While crediting some limitations on Ray’s ability to work, the ALJ observed that Ray
would still have been able during the relevant period to perform the sedentary work
identified by the vocational expert. The medical record evidence, agency consulting
opinions, and the objective medical opinion of Dr. Jilhewar, the ALJ added, were at
odds with Ray’s statements about the severity of his symptoms. Taking all this into
account, the ALJ provided sufficient reasoning to assure us that this credibility
determination was not patently wrong.
No. 20-2802 Page 7
III
We close by underscoring that Ray’s condition seems to have materially
worsened in early 2018, after the relevant period of disability. We say this because the
impartial medical expert, Dr. Jilhewar, testified that Ray’s motor skills worsened in
February 2018. And in April 2018, three months after Ray’s last date insured,
Dr. Zaragoza completed a disability questionnaire in which she stated that Ray required
a wheelchair and could no longer perform even sedentary work.

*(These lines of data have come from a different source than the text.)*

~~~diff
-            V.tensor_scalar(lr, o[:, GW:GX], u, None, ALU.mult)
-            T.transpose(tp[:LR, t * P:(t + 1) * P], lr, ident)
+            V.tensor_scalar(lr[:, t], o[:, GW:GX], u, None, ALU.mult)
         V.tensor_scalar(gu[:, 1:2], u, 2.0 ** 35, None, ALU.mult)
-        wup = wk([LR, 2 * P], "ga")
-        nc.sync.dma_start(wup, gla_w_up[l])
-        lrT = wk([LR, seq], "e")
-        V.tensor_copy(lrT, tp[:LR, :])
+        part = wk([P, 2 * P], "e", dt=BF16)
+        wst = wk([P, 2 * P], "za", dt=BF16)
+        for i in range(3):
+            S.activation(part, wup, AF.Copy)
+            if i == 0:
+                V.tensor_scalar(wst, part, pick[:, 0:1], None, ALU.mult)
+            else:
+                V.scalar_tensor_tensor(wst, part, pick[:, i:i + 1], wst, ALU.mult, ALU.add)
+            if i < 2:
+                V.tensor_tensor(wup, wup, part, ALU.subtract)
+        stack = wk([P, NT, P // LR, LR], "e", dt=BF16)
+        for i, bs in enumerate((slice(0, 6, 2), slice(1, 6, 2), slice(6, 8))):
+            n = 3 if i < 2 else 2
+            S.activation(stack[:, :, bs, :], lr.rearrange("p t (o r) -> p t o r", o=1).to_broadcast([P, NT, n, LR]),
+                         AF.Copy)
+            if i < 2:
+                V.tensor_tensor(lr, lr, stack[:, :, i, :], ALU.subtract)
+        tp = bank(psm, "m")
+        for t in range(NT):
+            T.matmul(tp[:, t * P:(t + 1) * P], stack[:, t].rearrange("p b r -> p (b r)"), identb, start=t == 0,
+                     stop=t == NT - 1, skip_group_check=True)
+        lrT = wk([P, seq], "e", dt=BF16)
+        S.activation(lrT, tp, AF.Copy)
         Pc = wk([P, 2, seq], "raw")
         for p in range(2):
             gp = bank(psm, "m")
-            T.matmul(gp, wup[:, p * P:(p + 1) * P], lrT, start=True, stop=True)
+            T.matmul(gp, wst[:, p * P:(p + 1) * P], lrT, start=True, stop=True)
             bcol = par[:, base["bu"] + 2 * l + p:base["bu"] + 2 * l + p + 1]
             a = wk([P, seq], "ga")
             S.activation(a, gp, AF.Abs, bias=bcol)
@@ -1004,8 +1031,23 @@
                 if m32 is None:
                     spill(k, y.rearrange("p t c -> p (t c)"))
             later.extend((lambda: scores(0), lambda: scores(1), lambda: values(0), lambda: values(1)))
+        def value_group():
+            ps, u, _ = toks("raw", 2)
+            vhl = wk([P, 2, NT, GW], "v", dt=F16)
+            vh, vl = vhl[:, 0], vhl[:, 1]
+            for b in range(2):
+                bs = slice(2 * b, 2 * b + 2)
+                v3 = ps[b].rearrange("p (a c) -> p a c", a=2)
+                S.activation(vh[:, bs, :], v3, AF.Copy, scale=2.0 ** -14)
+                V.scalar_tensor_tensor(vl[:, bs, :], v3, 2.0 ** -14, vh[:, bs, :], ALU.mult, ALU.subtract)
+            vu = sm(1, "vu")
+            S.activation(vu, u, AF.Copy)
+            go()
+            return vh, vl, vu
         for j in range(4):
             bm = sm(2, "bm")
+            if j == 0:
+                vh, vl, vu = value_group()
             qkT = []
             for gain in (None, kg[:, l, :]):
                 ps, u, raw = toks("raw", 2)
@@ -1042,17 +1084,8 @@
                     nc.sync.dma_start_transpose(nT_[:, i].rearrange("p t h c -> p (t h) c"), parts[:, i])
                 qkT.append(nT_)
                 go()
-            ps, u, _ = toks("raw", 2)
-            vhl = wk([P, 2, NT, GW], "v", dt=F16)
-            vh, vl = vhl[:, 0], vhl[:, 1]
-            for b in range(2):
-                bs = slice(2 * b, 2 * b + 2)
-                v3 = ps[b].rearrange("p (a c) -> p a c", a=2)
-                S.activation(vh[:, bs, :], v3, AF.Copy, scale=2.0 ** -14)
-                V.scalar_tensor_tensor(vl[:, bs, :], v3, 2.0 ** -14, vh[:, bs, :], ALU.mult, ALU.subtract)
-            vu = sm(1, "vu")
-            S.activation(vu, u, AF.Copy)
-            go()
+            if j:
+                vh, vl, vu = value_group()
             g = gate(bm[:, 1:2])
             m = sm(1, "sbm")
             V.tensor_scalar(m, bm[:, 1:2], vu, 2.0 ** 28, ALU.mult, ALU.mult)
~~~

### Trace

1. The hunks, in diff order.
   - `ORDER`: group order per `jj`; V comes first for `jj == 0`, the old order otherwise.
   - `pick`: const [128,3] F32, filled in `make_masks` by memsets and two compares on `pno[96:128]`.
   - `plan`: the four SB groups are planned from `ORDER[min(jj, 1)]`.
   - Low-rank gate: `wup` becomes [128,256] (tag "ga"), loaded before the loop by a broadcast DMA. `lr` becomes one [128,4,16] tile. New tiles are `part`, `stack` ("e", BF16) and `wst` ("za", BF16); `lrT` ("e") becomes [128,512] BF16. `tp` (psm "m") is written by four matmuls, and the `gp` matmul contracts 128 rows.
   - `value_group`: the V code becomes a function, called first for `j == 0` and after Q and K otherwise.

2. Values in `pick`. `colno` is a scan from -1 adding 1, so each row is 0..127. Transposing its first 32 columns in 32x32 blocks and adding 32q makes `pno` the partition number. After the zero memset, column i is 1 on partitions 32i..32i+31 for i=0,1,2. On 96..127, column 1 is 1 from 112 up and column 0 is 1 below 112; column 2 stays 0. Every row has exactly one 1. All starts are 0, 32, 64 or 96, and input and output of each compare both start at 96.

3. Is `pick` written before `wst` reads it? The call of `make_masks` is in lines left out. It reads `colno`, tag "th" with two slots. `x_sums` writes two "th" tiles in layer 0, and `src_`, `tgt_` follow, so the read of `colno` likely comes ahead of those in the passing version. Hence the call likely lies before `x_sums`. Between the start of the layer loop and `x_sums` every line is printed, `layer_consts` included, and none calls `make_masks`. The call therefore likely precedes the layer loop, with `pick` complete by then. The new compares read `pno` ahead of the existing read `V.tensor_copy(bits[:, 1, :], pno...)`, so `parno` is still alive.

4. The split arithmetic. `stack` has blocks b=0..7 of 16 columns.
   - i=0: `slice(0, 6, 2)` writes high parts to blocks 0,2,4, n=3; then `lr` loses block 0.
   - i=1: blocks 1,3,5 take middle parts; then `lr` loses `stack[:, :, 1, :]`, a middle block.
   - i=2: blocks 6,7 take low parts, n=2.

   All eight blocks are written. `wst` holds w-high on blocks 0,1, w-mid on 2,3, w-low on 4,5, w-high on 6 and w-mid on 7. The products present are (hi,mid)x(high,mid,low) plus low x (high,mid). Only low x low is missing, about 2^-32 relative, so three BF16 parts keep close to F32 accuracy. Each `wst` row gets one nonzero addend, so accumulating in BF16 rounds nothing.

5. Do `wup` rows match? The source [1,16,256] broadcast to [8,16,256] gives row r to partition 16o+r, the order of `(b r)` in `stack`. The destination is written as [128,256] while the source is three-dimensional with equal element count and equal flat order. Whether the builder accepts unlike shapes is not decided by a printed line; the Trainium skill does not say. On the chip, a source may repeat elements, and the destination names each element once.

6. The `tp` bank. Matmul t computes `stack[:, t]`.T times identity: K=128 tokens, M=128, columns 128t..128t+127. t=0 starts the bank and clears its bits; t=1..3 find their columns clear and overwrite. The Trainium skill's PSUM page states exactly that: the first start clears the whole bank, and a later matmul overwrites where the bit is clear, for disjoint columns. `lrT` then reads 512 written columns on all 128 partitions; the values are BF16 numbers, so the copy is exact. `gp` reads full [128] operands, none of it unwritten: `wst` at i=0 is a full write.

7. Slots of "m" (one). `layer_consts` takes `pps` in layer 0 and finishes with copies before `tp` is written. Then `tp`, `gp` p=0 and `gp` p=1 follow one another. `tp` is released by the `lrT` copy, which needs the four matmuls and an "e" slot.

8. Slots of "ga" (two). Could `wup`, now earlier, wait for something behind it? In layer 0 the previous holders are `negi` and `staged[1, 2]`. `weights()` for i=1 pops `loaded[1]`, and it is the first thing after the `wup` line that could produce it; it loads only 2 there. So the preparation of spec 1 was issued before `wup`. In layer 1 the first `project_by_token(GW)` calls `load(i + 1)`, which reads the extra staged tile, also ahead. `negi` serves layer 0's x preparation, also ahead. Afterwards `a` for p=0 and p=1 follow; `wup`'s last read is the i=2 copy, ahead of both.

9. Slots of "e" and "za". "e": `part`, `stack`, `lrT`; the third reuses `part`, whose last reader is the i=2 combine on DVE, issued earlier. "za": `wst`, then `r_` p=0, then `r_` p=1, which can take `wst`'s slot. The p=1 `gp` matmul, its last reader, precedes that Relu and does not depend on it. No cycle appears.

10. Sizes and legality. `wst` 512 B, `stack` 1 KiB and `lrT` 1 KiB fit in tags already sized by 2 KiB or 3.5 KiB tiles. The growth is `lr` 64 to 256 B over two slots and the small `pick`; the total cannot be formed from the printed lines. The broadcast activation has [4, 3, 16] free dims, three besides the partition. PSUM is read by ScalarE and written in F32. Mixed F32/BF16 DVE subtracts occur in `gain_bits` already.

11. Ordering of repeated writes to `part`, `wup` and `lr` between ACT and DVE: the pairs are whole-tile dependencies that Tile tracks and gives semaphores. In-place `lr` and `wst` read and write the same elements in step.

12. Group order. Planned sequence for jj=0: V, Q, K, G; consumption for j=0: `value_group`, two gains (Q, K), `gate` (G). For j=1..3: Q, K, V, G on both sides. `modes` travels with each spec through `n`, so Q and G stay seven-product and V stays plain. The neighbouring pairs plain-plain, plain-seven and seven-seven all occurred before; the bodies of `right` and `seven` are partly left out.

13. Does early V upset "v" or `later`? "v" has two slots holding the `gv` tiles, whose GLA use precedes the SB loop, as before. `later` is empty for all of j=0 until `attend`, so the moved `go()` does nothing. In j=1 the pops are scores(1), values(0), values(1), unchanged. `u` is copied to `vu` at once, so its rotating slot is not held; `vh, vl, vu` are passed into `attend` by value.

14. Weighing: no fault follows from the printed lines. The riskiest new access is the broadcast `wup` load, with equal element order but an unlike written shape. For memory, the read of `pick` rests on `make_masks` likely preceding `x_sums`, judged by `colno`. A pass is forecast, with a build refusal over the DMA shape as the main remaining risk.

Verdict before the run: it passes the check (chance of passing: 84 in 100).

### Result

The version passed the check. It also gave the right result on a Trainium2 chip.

But recall that the relevant period for which Ray seeks disability benefits is
January 2015 to December 2017. His condition materially worsening in 2018 does not
itself show that Ray was disabled during the relevant period. At the very least, we
cannot say the ALJ—when presented with no express evidence connecting the 2018
downturn to conditions present during the relevant period—committed reversible error
in concluding that Ray had failed to carry the burden of proving he was disabled.
The ALJ’s analysis could well have been better, but there is no basis to overturn
her determination, especially under the deferential standard controlling our review.
Disability applicants bear the burden of proving disability—something Ray failed to do
for the relevant period. We therefore AFFIRM.